[Stored items from a collection]
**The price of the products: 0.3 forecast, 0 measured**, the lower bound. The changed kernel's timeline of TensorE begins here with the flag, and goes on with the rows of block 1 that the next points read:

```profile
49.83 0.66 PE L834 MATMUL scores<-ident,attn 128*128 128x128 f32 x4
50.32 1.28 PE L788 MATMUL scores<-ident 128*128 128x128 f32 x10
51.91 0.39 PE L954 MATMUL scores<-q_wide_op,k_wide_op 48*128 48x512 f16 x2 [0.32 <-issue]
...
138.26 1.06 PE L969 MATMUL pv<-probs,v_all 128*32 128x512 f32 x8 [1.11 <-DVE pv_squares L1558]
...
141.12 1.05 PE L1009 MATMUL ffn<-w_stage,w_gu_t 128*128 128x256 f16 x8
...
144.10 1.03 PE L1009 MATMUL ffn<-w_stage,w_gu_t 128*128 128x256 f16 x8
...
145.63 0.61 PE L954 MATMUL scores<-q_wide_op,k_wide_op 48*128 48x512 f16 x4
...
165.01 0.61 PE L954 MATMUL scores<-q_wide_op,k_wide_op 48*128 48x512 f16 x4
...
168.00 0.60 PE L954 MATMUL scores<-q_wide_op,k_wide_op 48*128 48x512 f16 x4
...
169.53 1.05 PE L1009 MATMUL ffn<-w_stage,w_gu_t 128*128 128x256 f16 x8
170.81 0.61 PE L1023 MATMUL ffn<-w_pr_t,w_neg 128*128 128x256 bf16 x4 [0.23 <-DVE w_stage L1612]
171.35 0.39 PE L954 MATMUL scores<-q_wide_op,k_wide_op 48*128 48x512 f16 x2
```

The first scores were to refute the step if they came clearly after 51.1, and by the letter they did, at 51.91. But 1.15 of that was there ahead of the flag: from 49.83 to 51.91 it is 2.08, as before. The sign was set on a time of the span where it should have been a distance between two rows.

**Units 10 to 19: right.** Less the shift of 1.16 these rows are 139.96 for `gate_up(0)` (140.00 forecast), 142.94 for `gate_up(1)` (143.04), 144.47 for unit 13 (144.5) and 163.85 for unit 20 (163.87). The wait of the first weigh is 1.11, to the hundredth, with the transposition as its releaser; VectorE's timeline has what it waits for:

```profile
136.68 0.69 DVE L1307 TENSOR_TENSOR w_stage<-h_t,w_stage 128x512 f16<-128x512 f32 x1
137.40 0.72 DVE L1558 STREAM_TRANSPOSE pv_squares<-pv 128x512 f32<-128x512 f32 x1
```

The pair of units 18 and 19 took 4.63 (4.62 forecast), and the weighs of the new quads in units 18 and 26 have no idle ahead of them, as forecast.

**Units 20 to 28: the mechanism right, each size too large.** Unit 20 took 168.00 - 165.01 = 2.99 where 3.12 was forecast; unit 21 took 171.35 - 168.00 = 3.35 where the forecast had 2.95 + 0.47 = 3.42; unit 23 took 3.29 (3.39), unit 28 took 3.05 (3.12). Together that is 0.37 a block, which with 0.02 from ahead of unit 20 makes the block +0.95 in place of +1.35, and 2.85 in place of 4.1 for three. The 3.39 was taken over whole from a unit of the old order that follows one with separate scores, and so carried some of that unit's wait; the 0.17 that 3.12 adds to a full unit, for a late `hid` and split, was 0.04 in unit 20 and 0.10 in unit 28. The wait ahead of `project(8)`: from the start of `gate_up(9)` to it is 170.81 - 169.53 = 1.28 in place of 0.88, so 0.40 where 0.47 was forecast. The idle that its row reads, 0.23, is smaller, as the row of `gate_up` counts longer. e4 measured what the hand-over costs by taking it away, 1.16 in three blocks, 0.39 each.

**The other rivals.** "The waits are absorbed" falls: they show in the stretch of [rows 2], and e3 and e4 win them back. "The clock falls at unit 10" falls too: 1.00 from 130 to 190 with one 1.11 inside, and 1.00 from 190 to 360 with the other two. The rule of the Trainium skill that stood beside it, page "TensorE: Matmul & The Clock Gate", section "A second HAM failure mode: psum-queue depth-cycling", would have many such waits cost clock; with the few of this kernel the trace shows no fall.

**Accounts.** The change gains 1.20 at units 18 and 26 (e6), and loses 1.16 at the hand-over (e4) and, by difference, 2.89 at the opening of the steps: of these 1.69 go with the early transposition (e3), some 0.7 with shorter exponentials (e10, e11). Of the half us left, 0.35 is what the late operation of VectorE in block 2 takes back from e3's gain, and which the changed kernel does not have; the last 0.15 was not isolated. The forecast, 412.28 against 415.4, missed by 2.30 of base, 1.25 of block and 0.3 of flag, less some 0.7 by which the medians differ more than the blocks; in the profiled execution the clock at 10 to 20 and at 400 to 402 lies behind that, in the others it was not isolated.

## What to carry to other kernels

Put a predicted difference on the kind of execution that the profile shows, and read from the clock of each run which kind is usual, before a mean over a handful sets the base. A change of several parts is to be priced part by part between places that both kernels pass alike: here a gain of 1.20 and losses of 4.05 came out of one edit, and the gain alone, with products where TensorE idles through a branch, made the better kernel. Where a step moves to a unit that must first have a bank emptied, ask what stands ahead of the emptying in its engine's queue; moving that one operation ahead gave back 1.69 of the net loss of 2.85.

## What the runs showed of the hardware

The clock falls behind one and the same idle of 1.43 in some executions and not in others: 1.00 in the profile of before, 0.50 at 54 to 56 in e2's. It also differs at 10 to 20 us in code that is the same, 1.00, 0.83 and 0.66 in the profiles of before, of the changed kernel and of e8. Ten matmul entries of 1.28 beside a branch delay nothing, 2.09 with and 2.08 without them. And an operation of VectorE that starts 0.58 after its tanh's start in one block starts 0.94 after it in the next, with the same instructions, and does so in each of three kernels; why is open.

▶ **Task**: Within the data above, the lines from the one with "The pair of" to the one with "shows no fall." must be repeated exactly; no other line belongs in the answer.

▶ **Response to this exercise**:
The pair of units 18 and 19 took 4.63 (4.62 forecast), and the weighs of the new quads in units 18 and 26 have no idle ahead of them, as forecast.

**Units 20 to 28: the mechanism right, each size too large.** Unit 20 took 168.00 - 165.01 = 2.99 where 3.12 was forecast; unit 21 took 171.35 - 168.00 = 3.35 where the forecast had 2.95 + 0.47 = 3.42; unit 23 took 3.29 (3.39), unit 28 took 3.05 (3.12). Together that is 0.37 a block, which with 0.02 from ahead of unit 20 makes the block +0.95 in place of +1.35, and 2.85 in place of 4.1 for three. The 3.39 was taken over whole from a unit of the old order that follows one with separate scores, and so carried some of that unit's wait; the 0.17 that 3.12 adds to a full unit, for a late `hid` and split, was 0.04 in unit 20 and 0.10 in unit 28. The wait ahead of `project(8)`: from the start of `gate_up(9)` to it is 170.81 - 169.53 = 1.28 in place of 0.88, so 0.40 where 0.47 was forecast. The idle that its row reads, 0.23, is smaller, as the row of `gate_up` counts longer. e4 measured what the hand-over costs by taking it away, 1.16 in three blocks, 0.39 each.

**The other rivals.** "The waits are absorbed" falls: they show in the stretch of [rows 2], and e3 and e4 win them back. "The clock falls at unit 10" falls too: 1.00 from 130 to 190 with one 1.11 inside, and 1.00 from 190 to 360 with the other two. The rule of the Trainium skill that stood beside it, page "TensorE: Matmul & The Clock Gate", section "A second HAM failure mode: psum-queue depth-cycling", would have many such waits cost clock; with the few of this kernel the trace shows no fall.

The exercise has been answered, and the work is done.